Question

For which pairs of functions is (f⋅g)(x)=x?

A.f(x)=x^2 and g(x)= 1/x
B.f(x)=x and g(x)=2−3x
C.f(x)=3 and g(x)=x−2
D. f(x)=x−2 and g(x)=−3x+2

Answer 1

The correct pair of functions where (f⋅g)(x)=x is A: f(x)=x² and g(x)= 1/x, since multiplying these functions yields x.

Step-by-step explanation:

We are tasked with finding which pairs of functions satisfy the condition (f⋅g)(x)=x. Let's evaluate each option given:

• A. f(x)=x² and g(x)= 1/x: When we multiply these functions together we get (f⋅g)(x)=x²∙(1/x)=x.
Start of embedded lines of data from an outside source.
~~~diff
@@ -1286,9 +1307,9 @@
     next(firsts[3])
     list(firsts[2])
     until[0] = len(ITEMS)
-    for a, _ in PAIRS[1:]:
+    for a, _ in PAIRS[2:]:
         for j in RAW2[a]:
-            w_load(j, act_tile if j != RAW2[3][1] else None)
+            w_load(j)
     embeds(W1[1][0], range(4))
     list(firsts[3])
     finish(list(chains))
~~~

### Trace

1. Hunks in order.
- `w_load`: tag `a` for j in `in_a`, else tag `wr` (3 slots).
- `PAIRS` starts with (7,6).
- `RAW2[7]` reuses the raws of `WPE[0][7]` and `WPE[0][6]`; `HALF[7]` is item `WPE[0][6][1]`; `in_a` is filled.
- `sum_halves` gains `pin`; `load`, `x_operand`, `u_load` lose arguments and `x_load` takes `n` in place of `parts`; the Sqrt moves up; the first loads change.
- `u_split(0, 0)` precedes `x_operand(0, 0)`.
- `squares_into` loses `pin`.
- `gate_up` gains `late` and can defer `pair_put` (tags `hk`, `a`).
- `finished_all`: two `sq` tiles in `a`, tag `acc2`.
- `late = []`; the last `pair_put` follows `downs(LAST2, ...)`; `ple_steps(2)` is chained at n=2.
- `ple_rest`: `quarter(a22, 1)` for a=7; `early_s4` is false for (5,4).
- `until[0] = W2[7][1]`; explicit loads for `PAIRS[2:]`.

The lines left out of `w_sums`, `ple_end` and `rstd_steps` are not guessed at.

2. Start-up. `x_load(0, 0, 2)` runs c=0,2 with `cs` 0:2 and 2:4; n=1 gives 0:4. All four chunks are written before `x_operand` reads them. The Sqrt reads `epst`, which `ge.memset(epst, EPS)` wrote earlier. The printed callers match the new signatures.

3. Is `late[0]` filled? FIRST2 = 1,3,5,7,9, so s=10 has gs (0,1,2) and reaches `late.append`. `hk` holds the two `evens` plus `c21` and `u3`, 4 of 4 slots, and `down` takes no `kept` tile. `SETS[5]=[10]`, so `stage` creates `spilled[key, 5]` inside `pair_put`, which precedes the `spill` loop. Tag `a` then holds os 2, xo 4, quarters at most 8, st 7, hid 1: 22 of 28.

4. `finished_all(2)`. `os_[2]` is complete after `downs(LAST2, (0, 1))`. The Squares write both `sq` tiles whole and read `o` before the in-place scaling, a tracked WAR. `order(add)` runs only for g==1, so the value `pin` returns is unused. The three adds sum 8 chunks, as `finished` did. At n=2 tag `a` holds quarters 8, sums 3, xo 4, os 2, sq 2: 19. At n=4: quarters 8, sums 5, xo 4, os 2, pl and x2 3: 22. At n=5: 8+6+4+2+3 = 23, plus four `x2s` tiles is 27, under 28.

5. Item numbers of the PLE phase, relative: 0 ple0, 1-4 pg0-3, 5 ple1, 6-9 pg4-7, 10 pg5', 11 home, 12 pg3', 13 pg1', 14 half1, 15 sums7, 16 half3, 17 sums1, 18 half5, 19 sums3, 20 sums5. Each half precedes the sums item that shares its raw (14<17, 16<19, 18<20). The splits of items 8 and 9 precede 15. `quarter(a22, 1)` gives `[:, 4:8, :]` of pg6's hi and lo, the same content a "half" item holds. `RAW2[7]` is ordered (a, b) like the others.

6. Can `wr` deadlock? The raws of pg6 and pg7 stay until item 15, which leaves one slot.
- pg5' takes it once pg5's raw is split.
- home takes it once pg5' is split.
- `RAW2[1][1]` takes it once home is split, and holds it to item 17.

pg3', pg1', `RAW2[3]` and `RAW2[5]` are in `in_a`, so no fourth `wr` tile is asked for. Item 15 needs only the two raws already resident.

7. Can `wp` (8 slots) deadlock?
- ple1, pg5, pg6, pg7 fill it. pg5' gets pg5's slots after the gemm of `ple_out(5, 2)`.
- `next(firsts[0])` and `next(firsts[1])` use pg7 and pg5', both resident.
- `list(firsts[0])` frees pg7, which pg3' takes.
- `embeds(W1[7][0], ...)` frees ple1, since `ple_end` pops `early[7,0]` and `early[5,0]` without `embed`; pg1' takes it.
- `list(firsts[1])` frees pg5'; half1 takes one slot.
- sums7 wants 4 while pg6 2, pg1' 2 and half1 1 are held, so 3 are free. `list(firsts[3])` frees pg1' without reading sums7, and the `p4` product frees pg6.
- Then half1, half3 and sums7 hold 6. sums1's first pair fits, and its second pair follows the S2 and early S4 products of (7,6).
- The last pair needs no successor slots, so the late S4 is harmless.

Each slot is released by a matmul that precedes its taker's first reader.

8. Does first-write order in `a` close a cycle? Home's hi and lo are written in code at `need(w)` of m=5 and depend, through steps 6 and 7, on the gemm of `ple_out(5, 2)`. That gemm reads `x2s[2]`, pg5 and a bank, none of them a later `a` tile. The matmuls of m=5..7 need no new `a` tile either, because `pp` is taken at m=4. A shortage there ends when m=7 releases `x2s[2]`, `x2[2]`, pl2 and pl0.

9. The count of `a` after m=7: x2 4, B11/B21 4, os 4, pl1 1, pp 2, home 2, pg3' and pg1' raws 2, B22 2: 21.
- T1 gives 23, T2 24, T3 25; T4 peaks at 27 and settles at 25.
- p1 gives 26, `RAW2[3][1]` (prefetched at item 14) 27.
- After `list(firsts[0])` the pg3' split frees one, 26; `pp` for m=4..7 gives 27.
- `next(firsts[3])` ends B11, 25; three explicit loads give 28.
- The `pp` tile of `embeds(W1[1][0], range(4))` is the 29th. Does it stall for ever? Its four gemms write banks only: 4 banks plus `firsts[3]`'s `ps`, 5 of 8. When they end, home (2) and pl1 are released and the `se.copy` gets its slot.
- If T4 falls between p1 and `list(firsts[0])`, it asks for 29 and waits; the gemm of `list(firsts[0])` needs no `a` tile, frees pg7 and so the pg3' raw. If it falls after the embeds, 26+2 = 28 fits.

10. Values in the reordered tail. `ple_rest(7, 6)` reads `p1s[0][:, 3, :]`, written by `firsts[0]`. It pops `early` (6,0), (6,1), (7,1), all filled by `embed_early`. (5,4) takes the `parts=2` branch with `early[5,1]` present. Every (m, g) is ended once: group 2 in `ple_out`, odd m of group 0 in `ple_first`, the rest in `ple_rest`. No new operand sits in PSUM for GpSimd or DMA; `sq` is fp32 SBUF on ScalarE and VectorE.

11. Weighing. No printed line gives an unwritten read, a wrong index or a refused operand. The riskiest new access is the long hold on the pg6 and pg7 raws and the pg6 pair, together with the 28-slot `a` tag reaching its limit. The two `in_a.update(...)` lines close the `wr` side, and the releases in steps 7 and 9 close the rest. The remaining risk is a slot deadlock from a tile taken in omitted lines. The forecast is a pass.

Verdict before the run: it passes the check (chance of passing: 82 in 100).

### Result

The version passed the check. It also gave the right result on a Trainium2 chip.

This pair satisfies the condition and (f⋅g)(x) indeed equals x.
• B. f(x)=x and g(x)=2−3x: When we multiply these functions together we get (f⋅g)(x)=x∙(2−3x)=2x∙3x², which does not equal x.
• C. f(x)=3 and g(x)=x−2: When we multiply these functions we get (f⋅g)(x)=3∙(x−2)=3x−6 which does not equal x.
• D. f(x)=x−2 and g(x)=−3x+2: When we multiply these functions we get (f⋅g)(x)=(x−2)∙(−3x+2)=−6x²+4x+6x−4 which does not equal x.

Therefore, the only correct pair is A: f(x)=x² and g(x)= 1/x.